**Data supplied**

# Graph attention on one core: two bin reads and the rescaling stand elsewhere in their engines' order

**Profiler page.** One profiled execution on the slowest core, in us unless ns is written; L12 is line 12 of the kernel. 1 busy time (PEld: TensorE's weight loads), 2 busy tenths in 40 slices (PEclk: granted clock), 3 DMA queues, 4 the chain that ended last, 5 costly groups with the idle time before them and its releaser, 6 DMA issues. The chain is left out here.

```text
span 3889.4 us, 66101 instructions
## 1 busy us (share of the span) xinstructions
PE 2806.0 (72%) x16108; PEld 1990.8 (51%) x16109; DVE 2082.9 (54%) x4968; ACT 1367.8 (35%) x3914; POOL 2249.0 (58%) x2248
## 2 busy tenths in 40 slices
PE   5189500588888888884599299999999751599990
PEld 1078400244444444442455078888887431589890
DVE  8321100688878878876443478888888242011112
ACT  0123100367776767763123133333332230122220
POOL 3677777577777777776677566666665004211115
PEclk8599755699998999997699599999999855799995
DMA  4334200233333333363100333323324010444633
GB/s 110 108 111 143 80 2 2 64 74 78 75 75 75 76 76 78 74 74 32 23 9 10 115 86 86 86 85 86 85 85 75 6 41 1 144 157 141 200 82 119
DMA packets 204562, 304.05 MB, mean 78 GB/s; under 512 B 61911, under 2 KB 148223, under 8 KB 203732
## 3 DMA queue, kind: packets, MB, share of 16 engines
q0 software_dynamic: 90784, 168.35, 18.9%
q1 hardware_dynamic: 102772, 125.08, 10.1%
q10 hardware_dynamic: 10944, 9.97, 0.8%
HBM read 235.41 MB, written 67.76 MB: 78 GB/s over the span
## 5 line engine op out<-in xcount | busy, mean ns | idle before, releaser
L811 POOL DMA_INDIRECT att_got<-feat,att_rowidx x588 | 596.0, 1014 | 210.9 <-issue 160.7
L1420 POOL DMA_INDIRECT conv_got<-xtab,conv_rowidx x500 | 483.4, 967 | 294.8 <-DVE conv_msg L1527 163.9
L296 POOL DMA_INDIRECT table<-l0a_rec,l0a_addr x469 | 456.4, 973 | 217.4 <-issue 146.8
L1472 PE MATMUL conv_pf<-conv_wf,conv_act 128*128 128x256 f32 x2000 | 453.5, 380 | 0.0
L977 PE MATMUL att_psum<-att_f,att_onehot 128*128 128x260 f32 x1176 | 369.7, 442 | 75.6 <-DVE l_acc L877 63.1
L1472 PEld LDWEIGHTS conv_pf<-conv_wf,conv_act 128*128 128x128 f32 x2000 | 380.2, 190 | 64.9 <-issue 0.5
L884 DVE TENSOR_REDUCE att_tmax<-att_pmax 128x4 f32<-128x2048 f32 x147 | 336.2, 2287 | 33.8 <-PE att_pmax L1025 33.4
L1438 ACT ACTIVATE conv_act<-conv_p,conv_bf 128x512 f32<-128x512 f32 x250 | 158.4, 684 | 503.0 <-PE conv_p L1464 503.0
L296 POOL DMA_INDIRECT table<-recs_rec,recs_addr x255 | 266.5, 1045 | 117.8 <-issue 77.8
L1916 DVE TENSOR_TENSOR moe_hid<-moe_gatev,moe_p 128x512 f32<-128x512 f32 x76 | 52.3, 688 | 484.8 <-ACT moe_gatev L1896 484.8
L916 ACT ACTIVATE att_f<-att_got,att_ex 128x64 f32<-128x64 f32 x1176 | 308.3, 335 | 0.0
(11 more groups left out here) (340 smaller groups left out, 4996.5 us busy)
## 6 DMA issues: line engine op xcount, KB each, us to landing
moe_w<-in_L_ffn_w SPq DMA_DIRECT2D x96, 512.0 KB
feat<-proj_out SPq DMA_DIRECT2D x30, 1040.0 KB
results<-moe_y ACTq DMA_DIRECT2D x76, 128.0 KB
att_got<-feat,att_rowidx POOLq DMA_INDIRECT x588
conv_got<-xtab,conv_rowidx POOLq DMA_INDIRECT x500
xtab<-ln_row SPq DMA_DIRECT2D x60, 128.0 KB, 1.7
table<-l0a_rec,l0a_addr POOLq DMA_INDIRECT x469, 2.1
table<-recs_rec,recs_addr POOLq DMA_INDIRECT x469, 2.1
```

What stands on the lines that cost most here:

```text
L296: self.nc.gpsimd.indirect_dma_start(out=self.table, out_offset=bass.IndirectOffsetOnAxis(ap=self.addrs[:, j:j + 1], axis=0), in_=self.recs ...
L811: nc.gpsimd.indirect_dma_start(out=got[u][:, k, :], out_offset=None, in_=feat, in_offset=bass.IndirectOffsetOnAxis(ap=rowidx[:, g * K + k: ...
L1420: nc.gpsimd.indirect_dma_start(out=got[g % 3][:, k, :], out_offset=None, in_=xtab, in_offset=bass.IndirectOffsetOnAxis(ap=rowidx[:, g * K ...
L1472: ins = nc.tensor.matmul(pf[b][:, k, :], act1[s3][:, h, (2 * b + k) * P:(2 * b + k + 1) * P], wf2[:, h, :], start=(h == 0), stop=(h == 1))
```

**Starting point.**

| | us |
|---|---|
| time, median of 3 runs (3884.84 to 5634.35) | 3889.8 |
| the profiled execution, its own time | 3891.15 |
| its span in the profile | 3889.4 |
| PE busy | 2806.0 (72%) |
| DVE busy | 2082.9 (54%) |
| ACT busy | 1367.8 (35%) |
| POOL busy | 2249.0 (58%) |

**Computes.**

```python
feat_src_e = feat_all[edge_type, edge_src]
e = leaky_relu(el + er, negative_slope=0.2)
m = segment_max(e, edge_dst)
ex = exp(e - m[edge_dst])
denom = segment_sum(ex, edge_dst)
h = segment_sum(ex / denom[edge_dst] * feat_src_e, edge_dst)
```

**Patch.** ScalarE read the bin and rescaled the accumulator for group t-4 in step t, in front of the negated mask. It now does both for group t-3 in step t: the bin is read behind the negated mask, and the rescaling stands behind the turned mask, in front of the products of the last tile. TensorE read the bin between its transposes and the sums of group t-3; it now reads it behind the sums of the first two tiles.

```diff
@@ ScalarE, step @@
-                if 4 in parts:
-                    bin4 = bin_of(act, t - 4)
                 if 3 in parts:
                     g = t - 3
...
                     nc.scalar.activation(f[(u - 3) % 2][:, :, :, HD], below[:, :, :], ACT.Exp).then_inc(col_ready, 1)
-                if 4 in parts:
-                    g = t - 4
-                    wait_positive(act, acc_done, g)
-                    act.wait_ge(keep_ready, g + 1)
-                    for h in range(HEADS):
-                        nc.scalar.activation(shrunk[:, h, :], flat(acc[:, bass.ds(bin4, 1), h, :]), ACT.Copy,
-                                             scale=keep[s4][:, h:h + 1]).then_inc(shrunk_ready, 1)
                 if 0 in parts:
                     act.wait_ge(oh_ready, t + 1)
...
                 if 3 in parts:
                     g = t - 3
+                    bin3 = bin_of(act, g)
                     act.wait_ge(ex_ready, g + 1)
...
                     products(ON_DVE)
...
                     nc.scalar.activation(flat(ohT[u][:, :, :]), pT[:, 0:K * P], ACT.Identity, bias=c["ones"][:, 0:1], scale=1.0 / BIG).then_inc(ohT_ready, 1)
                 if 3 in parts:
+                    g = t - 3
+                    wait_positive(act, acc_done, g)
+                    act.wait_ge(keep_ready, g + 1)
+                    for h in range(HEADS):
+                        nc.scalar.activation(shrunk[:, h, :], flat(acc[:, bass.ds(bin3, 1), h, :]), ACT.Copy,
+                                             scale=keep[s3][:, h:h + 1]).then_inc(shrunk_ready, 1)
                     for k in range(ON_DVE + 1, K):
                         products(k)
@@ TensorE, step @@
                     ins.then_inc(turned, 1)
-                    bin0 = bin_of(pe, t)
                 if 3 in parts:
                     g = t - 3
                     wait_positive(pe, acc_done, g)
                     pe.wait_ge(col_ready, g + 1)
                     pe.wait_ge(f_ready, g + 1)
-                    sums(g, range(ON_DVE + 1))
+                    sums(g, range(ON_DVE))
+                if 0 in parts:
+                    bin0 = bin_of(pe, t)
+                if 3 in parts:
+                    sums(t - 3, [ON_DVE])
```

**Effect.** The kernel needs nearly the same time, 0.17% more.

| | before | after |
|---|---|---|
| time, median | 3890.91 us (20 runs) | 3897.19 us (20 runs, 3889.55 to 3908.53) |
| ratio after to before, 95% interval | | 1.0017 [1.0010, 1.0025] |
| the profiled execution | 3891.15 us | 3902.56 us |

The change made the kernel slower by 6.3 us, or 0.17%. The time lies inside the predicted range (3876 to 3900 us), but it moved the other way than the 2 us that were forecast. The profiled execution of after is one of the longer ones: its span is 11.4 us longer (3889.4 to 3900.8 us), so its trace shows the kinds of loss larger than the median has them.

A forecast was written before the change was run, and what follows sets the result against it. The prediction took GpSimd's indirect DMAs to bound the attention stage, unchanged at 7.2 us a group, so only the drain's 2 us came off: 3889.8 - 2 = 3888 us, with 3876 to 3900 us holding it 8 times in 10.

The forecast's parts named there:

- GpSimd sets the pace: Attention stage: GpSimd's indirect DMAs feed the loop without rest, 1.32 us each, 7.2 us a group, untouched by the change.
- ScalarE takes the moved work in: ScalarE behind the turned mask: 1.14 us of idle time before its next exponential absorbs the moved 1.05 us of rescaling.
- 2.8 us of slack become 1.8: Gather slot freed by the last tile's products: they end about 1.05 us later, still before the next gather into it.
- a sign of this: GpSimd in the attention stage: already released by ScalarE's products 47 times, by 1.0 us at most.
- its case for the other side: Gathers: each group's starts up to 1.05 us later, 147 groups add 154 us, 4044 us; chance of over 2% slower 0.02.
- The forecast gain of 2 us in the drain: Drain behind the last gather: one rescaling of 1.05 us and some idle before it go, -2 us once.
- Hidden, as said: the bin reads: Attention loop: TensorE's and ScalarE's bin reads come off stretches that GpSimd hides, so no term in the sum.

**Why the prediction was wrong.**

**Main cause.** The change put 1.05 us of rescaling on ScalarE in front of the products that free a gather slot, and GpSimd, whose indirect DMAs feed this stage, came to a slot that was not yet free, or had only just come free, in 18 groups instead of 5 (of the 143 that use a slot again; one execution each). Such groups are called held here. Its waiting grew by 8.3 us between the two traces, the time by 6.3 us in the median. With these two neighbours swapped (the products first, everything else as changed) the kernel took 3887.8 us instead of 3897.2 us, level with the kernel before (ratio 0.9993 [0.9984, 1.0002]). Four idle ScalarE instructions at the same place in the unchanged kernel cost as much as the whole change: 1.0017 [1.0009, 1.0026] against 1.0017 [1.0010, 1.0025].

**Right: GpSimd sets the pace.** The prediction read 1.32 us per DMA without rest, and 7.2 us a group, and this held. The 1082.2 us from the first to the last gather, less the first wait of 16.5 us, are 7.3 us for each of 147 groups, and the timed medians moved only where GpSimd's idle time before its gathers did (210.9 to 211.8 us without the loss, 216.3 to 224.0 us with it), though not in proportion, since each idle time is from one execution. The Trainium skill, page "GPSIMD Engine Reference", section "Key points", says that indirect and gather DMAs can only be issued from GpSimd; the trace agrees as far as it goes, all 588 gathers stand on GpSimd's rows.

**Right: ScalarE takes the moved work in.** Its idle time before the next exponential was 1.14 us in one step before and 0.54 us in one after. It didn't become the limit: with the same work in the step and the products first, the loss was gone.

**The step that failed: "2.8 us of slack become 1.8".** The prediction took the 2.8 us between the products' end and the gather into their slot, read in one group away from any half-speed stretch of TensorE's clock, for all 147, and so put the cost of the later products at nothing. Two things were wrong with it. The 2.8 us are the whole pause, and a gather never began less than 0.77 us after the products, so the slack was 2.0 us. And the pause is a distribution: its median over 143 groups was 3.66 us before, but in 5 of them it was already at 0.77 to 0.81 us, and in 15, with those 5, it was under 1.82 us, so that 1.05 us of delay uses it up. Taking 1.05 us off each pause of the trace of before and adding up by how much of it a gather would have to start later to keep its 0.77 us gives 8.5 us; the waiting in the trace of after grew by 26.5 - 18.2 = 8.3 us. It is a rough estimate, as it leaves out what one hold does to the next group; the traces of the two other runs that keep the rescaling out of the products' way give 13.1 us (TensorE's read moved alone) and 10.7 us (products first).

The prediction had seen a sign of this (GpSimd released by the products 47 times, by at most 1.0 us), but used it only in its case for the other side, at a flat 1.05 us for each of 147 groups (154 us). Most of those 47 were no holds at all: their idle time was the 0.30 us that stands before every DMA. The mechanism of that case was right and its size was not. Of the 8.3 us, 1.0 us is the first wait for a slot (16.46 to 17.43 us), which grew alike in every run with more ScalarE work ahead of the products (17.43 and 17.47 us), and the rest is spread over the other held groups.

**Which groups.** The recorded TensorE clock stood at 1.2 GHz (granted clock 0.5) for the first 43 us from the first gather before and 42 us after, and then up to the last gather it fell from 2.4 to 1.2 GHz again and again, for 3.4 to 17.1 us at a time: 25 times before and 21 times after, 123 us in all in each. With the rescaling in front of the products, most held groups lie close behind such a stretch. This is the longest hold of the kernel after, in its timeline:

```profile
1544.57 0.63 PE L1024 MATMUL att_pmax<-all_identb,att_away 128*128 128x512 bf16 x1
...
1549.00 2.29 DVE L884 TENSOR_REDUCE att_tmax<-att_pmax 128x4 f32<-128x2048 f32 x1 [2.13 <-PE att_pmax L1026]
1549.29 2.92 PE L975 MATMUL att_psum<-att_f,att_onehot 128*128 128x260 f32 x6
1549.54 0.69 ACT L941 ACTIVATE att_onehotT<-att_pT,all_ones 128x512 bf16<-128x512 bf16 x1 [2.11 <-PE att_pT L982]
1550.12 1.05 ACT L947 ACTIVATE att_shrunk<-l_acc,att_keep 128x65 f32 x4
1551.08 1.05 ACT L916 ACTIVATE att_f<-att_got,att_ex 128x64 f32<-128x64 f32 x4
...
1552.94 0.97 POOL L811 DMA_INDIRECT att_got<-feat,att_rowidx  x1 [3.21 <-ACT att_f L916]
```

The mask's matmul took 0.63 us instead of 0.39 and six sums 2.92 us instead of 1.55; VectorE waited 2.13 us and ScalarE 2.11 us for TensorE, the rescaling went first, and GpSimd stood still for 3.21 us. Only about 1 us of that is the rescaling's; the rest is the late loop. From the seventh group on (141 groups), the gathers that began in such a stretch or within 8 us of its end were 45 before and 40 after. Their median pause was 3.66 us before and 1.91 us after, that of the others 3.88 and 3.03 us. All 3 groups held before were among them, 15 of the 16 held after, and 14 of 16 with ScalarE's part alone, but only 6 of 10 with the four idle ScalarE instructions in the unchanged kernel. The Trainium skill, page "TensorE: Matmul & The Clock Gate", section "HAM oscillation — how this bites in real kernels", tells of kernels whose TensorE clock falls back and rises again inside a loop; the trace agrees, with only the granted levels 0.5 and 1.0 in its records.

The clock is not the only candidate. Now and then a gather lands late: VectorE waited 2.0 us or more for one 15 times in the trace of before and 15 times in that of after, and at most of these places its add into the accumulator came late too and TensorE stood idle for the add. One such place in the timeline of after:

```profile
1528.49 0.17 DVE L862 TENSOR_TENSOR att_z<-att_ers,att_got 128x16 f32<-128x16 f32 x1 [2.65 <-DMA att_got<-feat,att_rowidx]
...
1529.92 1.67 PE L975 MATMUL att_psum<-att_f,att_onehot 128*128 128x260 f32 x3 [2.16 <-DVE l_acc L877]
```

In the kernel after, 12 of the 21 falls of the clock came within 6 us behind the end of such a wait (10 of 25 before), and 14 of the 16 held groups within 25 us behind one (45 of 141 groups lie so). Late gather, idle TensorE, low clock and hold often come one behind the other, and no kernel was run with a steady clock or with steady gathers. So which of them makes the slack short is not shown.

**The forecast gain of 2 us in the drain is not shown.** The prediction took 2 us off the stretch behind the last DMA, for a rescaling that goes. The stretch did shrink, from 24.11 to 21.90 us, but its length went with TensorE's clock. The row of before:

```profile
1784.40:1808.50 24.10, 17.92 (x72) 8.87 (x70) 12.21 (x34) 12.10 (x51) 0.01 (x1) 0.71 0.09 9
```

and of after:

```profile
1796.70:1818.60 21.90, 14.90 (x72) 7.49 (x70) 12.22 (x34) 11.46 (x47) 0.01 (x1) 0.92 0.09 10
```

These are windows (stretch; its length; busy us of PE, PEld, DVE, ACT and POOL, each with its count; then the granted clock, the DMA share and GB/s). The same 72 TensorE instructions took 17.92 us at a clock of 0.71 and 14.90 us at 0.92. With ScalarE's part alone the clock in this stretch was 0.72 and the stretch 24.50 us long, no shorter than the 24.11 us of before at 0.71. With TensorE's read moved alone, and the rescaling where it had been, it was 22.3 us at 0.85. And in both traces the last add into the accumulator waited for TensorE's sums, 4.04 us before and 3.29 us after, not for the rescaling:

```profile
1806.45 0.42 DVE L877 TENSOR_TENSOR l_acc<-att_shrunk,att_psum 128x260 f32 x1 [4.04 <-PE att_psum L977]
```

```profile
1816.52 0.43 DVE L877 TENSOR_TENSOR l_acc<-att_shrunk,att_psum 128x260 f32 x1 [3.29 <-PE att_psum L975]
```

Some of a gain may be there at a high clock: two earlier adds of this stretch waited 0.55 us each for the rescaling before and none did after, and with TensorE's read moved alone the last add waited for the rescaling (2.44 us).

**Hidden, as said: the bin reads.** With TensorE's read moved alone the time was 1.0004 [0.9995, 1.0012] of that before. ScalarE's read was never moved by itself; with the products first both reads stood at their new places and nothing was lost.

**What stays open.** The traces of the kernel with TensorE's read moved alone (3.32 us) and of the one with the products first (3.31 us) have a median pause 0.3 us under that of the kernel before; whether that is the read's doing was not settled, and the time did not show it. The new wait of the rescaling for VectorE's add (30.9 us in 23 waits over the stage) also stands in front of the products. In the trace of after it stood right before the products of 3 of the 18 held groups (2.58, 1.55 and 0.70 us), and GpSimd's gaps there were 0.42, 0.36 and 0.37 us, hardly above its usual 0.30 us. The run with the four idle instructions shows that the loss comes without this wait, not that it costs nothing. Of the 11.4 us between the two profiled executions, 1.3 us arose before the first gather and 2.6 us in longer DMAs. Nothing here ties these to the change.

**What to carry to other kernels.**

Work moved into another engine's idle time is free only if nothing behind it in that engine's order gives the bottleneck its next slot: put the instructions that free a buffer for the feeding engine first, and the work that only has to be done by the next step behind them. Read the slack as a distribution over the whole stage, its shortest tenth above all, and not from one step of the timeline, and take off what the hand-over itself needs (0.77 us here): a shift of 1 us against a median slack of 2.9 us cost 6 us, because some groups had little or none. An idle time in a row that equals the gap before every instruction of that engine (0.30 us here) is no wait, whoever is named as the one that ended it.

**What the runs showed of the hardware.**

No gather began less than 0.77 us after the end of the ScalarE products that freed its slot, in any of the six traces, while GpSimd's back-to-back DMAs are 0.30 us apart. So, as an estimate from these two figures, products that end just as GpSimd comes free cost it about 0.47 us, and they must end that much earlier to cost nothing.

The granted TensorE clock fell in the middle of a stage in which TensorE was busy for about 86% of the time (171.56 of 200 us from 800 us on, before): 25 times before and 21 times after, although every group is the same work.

**Directions for this task**
Gather every line from the listing above in which the word "timeline" appears.

**Output of the exercise**
**Which groups.** The recorded TensorE clock stood at 1.2 GHz (granted clock 0.5) for the first 43 us from the first gather before and 42 us after, and then up to the last gather it fell from 2.4 to 1.2 GHz again and again, for 3.4 to 17.1 us at a time: 25 times before and 21 times after, 123 us in all in each. With the rescaling in front of the products, most held groups lie close behind such a stretch. This is the longest hold of the kernel after, in its timeline:
The clock is not the only candidate. Now and then a gather lands late: VectorE waited 2.0 us or more for one 15 times in the trace of before and 15 times in that of after, and at most of these places its add into the accumulator came late too and TensorE stood idle for the add. One such place in the timeline of after:
Work moved into another engine's idle time is free only if nothing behind it in that engine's order gives the bottleneck its next slot: put the instructions that free a buffer for the feeding engine first, and the work that only has to be done by the next step behind them. Read the slack as a distribution over the whole stage, its shortest tenth above all, and not from one step of the timeline, and take off what the hand-over itself needs (0.77 us here): a shift of 1 us against a median slack of 2.9 us cost 6 us, because some groups had little or none. An idle time in a row that equals the gap before every instruction of that engine (0.30 us here) is no wait, whoever is named as the one that ended it.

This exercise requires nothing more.